FIG. 3 is a configuration diagram showing an example of a conventional fluorescent glass dosimeter reader.

[Explanation of symbols]

 1: Glass element (radiation-exposed fluorescent glass dosimeter element) 2: Reference glass (standard fluorescent glass) 3: Nitrogen gas laser 4: Ultraviolet light 5: Fluorescence 6: Reflective mirror 7: Transmission filter 8: Semi-transparent mirror 9, 10, 16, 17: Diaphragm 11, 18: UV cut filter 12, 19: Red transmission filter 13: Interference filter 14: Photomultiplier tube 15, 21: Operation circuit 20: Photodiode 22: Dark chamber 23: Side wall 30: Transmission filter system 31, 32: Cover 31a, 32a: Opening 33, 34: Filter holder 35, 37: Low transmittance filter 36, 38: High transmittance filter

──────────────────────────────────────────────────続 き Continued on front page (58) Field surveyed (Int.Cl. ⁷ , DB name) G01T 1/06

Claims (5)

(57) [Claims] 1. A light source for generating ultraviolet light, a fluorescent glass dosimeter element to be measured for generating fluorescence upon incidence of ultraviolet light, and a light of a specific wavelength disposed between the light source and the fluorescent glass dosimeter element.
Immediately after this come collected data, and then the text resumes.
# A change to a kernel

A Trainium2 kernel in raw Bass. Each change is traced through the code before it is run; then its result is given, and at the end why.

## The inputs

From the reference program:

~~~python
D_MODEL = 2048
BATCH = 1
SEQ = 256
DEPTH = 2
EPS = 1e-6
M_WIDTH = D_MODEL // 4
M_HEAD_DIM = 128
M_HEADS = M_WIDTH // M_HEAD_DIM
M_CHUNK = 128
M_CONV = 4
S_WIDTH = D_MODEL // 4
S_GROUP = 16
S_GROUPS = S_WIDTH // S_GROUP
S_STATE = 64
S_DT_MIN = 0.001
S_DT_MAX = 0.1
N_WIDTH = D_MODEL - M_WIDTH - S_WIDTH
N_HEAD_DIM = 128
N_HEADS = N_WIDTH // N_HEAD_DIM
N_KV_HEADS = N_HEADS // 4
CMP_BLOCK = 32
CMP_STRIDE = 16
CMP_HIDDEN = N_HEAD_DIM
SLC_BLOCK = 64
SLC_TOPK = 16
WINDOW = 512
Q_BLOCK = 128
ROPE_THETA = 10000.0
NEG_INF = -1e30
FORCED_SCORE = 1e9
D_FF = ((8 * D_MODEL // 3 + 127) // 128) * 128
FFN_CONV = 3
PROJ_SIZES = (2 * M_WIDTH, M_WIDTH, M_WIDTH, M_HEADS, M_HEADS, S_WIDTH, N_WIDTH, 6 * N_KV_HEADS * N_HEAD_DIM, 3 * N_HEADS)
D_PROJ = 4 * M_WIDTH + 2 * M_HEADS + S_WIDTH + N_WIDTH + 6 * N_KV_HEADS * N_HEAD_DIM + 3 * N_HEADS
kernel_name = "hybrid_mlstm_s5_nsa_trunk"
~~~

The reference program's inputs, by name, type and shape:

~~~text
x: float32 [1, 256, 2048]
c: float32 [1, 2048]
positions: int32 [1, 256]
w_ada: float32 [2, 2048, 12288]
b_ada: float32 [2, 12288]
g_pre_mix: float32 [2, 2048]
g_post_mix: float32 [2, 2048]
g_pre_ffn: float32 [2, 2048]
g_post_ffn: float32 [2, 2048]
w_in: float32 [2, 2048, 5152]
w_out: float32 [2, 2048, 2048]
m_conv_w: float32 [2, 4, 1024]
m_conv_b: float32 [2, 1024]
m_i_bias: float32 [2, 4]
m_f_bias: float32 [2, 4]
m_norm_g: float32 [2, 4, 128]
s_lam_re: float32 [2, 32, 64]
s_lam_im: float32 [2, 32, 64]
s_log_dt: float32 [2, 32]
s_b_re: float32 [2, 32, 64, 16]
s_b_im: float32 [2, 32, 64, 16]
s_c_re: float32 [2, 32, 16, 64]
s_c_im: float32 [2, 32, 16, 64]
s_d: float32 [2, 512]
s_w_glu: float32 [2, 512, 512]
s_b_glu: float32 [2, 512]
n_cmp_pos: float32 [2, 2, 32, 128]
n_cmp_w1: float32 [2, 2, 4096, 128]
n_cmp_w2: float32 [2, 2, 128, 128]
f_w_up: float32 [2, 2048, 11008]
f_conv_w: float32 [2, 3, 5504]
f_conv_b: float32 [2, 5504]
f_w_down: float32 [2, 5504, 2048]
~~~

A fluorescent filter configured to transmit only the light to the fluorescent glass dosimeter element and to detect the fluorescent light from the fluorescent glass dosimeter element to read the exposure dose of the fluorescent glass dosimeter element. In the glass dosimeter reader, the transmission filter means has a plurality of transmission filters having transmittances different from each other, and the plurality of transmission filters are provided with ultraviolet light of the light source.
Increase the transmittance of ultraviolet rays when the output power decreases
A fluorescent glass dosimeter reader which is configured to be switchable with each other. 2. The transmission filter means has a filter holder holding a plurality of transmission filters having different transmittances from each other, and the filter holder transmits each of the plurality of transmission filters to ultraviolet light from the light source. 2. A system according to claim 1 , wherein a plurality of operation positions are set to be adjusted on a road, and switching is possible between the plurality of operation positions.
Fluorescent glass dosimeter reader. 3. The transmission filter means includes:
A plurality of filter holders each holding one or more transmission filters, each of the plurality of filter holders including a plurality of operation positions including an operation position for adjusting the transmission filter of the plurality of filter holders on an optical path of ultraviolet light from the light source. 2. The fluorescent glass dosimeter reader according to claim 1, wherein the fluorescent glass dosimeter is configured to be switchable between the plurality of operating positions . 4. The fluorescent glass dosimeter reader according to claim 3, wherein one or more of said plurality of filter holders hold a plurality of transmission filters having different transmittances from each other. 5. The apparatus according to claim 3, wherein one or more of the plurality of filter holders includes an operating position for aligning a portion without the transmission filter on an optical path of ultraviolet light from the light source. Fluorescent glass dosimeter reader.